My mom was my hero before becoming a nurse

At the end of Women’s History Month, a student describes her mom’s influence on her life.

ETHAN CARROLL / TEMPLE NEWS

Growing up, I’ve always been compared to my mother in appearance, personality and for my caring nature. It’s my favorite compliment because my mom is the most influential woman in my life. 

The world has deemed healthcare workers modern heroes, which is a truly deserved title, but my mom proved her hero status to me years ago.

By the time I was four and my sister was two years old, my mom had spent three years as a stay-at-home mom. She grew restless at home and began a part-time cashier position at Toys “R” Us, but she knew she had a more fulfilling career path ahead of her.

She was driven by her passion to help people and enrolled at the Community College of Philadelphia in January 2009 to complete an associate degree in Culture, Science, and Technology.

As young kids, my sister and I tended to get in the way of my mom’s schoolwork, often distracting her by making messes around the house and constantly yelling out her name. Still, we sometimes managed to help her. 

During the holidays when I was younger, our house was decorated with Christmas-themed stuffed animals on our couch. One day, my sister and I saw my mom talking to them and we thought she looked silly, so I asked her what she was talking about. 

She said she was giving the stuffed animals an important presentation because she was anxious about doing it in front of her classmates. Needing to be involved, I ran upstairs, grabbed some of my favorite stuffed animals and plopped myself on the couch, giving her more “people” to practice in front of. 

With the encouragement of her family, she never looked back. I was headed into fourth grade and my sister into second grade, so my mom held tightly onto our relationship as she stepped into a nursing career.

She attended Abington Memorial Hospital Dixon School of Nursing in Horsham, Pennsylvania, as a full-time student and full-time mom from August 2011 to May 2013 and earned her diploma as a registered nurse. 

My mom then worked for a year as a patient care assistant nurse in the surgical trauma and neurocritical care units at Jefferson Abington Hospital and another year as a registered nurse, charge nurse and medication nurse at The Horsham Clinic in Ambler. 

During those years, my mom balanced her day jobs with night classes at Pennsylvania State University working toward her nursing degree, which she earned in August 2015. 

I was seven years old when my mom started school and 13 years old when she completed it.

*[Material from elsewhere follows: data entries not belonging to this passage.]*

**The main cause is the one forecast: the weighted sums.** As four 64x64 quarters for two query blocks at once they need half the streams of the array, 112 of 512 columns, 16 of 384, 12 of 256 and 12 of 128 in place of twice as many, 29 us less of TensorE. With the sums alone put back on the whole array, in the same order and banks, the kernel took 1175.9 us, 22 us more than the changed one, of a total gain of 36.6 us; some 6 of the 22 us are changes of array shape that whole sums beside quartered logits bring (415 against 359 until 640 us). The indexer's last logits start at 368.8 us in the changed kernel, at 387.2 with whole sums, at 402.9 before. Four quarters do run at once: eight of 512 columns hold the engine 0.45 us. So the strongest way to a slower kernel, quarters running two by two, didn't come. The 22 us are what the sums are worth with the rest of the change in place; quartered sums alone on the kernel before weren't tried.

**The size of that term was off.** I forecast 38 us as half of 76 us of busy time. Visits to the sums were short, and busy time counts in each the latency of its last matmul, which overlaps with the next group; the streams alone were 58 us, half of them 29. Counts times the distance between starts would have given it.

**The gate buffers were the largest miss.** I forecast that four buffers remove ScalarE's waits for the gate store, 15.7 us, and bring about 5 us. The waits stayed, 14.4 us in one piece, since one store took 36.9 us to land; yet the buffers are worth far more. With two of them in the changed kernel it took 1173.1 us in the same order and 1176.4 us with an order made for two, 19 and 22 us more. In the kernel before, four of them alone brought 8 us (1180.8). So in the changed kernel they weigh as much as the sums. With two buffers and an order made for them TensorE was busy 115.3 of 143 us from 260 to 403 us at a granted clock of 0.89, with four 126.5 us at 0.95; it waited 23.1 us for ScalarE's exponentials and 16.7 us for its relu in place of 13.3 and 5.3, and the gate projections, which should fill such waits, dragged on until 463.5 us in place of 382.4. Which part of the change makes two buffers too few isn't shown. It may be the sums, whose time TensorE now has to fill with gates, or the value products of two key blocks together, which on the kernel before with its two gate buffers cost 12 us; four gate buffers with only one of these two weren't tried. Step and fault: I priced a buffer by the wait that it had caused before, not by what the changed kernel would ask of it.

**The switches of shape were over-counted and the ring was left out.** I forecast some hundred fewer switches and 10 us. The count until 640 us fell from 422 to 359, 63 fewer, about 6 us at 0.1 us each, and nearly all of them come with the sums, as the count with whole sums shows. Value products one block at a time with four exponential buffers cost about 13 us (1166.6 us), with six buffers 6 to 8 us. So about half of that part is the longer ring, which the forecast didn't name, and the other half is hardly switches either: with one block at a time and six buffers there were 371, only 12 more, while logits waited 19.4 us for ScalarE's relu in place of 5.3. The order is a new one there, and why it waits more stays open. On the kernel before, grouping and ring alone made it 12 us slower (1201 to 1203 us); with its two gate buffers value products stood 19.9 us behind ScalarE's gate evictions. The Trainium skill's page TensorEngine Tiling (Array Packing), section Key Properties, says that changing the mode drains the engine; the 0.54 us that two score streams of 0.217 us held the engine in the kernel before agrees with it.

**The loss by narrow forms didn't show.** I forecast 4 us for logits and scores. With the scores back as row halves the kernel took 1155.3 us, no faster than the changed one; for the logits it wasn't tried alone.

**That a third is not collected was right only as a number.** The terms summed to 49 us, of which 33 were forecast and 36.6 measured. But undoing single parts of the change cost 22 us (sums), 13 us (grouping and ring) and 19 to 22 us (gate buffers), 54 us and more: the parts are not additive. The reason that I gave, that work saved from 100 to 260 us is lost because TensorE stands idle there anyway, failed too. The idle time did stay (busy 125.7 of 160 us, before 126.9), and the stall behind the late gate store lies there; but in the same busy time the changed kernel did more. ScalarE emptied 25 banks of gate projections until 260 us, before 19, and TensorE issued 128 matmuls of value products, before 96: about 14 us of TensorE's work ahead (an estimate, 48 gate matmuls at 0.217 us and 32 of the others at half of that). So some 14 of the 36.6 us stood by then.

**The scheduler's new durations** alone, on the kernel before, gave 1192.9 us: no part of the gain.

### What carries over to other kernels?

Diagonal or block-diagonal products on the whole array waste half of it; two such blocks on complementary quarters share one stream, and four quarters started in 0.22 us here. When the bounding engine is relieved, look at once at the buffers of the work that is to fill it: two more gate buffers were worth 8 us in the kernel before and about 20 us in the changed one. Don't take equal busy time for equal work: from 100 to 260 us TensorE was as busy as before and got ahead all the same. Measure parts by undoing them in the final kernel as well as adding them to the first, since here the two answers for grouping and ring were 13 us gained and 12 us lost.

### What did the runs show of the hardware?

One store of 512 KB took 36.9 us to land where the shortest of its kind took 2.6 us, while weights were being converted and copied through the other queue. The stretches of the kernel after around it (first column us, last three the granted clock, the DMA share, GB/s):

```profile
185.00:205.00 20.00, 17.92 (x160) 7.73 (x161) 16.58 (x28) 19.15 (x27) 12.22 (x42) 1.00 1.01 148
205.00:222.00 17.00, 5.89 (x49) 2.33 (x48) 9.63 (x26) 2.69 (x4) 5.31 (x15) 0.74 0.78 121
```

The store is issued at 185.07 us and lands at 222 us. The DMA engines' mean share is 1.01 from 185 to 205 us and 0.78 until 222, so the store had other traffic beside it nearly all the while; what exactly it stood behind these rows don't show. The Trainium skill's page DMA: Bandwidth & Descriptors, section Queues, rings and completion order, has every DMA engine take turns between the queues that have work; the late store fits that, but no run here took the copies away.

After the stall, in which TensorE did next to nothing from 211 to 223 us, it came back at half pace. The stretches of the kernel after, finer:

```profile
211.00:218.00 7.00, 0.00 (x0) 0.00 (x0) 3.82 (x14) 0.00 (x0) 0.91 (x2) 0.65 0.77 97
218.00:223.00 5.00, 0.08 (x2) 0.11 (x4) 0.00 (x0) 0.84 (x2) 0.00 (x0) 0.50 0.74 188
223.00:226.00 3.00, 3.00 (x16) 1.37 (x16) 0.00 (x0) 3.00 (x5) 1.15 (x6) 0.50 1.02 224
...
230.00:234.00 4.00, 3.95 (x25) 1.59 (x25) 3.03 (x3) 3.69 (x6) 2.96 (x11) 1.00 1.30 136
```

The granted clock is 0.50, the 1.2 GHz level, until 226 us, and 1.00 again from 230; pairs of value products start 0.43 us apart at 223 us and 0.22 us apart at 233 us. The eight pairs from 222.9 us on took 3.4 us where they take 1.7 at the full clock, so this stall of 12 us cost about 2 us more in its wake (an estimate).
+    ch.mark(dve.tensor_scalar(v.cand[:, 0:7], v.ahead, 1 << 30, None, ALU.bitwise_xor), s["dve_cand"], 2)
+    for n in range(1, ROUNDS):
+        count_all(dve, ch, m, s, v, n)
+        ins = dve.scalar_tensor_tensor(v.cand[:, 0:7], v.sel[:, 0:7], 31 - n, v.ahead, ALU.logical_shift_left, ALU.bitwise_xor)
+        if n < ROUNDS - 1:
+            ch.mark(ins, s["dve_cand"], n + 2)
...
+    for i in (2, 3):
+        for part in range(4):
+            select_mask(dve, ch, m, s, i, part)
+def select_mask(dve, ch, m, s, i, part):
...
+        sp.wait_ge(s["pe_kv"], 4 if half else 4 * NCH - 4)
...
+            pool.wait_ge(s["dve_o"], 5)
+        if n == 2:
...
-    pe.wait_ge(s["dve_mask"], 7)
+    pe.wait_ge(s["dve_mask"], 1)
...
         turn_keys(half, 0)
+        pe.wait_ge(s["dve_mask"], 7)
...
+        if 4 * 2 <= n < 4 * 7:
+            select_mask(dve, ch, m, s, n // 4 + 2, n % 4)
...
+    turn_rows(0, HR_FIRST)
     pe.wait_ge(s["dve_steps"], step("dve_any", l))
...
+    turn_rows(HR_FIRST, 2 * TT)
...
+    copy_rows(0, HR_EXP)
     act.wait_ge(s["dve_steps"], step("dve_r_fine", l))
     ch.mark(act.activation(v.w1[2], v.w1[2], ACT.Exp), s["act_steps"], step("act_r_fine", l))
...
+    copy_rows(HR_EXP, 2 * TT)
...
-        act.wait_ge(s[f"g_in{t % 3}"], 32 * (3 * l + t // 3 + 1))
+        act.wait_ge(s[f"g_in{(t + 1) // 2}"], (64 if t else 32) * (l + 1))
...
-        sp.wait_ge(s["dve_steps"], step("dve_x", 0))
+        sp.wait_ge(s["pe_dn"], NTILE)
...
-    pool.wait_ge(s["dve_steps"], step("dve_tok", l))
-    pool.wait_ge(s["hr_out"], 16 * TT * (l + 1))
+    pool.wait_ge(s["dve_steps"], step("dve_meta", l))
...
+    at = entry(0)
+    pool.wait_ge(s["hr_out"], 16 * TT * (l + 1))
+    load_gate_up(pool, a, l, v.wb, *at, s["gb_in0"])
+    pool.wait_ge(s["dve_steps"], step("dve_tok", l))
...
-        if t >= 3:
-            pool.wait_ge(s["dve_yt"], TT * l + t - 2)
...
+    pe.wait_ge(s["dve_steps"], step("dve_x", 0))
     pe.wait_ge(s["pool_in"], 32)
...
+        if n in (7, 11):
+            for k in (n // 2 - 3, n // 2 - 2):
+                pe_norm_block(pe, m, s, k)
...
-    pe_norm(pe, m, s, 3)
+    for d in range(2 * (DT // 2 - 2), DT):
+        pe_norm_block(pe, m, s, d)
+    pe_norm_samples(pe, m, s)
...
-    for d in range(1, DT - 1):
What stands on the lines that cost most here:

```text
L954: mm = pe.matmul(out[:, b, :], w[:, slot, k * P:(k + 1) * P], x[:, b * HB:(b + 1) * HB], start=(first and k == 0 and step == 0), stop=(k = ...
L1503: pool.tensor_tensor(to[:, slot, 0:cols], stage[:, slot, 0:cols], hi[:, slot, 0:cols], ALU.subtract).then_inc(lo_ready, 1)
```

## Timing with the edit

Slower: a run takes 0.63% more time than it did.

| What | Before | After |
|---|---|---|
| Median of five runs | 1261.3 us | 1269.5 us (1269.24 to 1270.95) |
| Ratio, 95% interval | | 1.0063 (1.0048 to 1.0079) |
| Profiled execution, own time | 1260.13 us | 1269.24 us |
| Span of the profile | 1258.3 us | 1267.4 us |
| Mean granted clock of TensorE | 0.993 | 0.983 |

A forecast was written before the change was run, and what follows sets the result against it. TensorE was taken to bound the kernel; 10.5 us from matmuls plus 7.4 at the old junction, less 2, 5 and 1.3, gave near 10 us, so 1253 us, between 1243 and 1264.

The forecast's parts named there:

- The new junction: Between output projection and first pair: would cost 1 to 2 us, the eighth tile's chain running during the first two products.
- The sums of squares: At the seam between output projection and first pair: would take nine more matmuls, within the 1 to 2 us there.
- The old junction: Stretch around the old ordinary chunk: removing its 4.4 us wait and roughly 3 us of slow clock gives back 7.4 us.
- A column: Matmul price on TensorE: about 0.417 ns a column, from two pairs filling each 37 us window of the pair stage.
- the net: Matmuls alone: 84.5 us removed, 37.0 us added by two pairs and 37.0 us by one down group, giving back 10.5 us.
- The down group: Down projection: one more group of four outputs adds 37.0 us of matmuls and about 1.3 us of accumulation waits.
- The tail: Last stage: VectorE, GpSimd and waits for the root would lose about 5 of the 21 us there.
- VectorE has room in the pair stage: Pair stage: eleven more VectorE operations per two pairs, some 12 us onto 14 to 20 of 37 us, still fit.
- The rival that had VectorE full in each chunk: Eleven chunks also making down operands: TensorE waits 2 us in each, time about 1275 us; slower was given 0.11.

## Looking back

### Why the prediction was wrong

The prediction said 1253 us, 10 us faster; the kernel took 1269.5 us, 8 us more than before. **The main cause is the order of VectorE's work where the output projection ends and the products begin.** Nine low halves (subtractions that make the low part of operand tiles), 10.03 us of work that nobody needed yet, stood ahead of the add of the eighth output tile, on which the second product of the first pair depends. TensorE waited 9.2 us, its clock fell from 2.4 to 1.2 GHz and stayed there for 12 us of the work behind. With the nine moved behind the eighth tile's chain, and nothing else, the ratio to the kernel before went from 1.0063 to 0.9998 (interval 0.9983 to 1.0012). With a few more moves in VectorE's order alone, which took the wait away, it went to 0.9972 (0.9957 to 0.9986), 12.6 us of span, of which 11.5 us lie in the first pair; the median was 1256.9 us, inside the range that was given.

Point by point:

Although I didn’t realize it at the time, I watched my mom finally realize that she is capable of doing what she loves.

Since 2014, she’s worked as a registered nurse and charge nurse in medical surgical, abdominal organ transplant and transgender units at Temple University Hospital. Recently, she was offered a position in Temple’s cardiac intensive care unit.

During the past two years of the pandemic, my mom has been consumed with work as a nurse at Temple University Hospital, caring for hundreds of COVID-19 patients and silently mourning when many of them passed away. She contracted the virus twice, resulting in the permanent dysfunction of her taste and smell. Although her work can be an emotional rollercoaster, she never faltered in her desire to help people.

Despite the emotional and physical trauma associated with being a healthcare worker during the pandemic, she consistently prioritized her role as a mom. 

While she worked draining 12-hour night shifts in the spring of 2020, she spent her free time comforting me. I complained about issues that were small compared to the tragedies in her hospital unit, like losing my senior year of high school due to the pandemic. She validated my feelings, held my hand and lived through isolation with me.

My mom’s constant support encourages me to pursue any path that I love no matter how many times it changes because I know she will be there through every step. Watching her balance the roles of a student, nurse and parent inspired me to know I’m capable of anything I have the will to achieve. 

I aspire to be a woman who lives with the same vein of care and dedication as her. My mother has always been a hero, but I am proud to see her now receiving the recognition she deserves.